The final stop of the turning and turning and turning of the record player visualizing the title of the video so well invokes an almost physical relief to get off the spiral, "out of this merry-go-round."

[…]           

Every new scene conjures up memories from my youth, of other films, of other music…

need you, dream you           

I notice some similarities between Johannes' video and my own, and I wonder to what extent I unintentionally responded to my own text as well as Gregory Brophy's, if I accidentally put myself on this spiral, or if this project created some transcendent connection between all texts and videos overlapping and interfering with one another.

I now know the depths I reach are limitless            

The texture of the soundscape becomes palpable after the music is turned off and the atmospheric hissing contrasts the silence as complete absence of sound.

the deepest shade of mushroom blue             

The synchronization between the last clip and the sound snaps me out of this hypnotic moment with its audible click.

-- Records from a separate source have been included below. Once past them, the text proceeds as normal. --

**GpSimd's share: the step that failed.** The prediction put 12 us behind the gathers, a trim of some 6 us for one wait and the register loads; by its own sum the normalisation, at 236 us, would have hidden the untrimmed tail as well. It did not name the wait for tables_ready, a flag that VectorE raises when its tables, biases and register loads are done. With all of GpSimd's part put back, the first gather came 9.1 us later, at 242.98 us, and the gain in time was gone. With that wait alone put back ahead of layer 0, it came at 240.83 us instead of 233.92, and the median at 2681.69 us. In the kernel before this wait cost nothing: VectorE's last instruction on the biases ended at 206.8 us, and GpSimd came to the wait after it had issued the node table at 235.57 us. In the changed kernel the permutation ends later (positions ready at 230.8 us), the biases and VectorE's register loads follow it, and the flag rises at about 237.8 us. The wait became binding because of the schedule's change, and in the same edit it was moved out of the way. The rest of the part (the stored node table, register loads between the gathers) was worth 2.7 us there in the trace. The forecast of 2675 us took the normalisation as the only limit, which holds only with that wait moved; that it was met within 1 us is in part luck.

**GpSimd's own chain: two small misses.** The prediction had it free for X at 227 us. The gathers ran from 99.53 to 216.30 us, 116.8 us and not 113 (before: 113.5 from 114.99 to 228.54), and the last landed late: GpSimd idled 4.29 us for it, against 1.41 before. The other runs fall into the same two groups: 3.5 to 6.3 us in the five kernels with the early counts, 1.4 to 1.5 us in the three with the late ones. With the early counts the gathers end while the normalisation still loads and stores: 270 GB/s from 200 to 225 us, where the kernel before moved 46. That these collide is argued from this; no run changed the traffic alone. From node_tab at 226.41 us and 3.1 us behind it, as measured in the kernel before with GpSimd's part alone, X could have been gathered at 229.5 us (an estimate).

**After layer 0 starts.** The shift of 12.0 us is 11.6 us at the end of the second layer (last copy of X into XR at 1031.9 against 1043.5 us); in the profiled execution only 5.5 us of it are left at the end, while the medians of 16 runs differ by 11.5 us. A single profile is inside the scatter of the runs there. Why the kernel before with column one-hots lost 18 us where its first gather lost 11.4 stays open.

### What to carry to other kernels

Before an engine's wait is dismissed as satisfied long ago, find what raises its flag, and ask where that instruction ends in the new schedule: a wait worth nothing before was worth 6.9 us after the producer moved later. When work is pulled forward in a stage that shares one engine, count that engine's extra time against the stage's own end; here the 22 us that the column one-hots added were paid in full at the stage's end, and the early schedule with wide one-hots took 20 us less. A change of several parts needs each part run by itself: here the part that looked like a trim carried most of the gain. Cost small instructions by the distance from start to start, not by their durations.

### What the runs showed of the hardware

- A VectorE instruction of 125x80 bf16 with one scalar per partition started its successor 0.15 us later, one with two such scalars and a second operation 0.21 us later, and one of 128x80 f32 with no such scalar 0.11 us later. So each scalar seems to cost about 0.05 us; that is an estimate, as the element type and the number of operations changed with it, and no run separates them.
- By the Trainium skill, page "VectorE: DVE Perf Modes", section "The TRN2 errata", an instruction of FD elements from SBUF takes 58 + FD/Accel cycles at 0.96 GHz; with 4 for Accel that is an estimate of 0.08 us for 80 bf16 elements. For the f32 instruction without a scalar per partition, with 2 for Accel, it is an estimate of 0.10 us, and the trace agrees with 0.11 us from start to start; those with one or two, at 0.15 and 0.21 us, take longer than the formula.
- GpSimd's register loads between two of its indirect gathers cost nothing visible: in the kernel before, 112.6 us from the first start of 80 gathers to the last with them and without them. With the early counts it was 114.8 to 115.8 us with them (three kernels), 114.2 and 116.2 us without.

beneath the stain of time, the feeling disappears              

And what I feel is a distant echo of the emotional aftermath of watching the film. "You stand there, waiting for the rush of exhilaration. But it doesn't come."

Biography

Maria Hofmann is a film scholar and video essayist. She holds a PhD in German and Moving Image studies. Her research focuses on contemporary documentary film, videographic criticism, horror film, and Austrian studies, and has been published in [in]Transition, Studies in Documentary Film, and Austrian Studies, among others. Her video essay "Beyond the Screen #nofilter" was screened at the Adelio Ferrero film festival where it received the award for best video essay in 2018.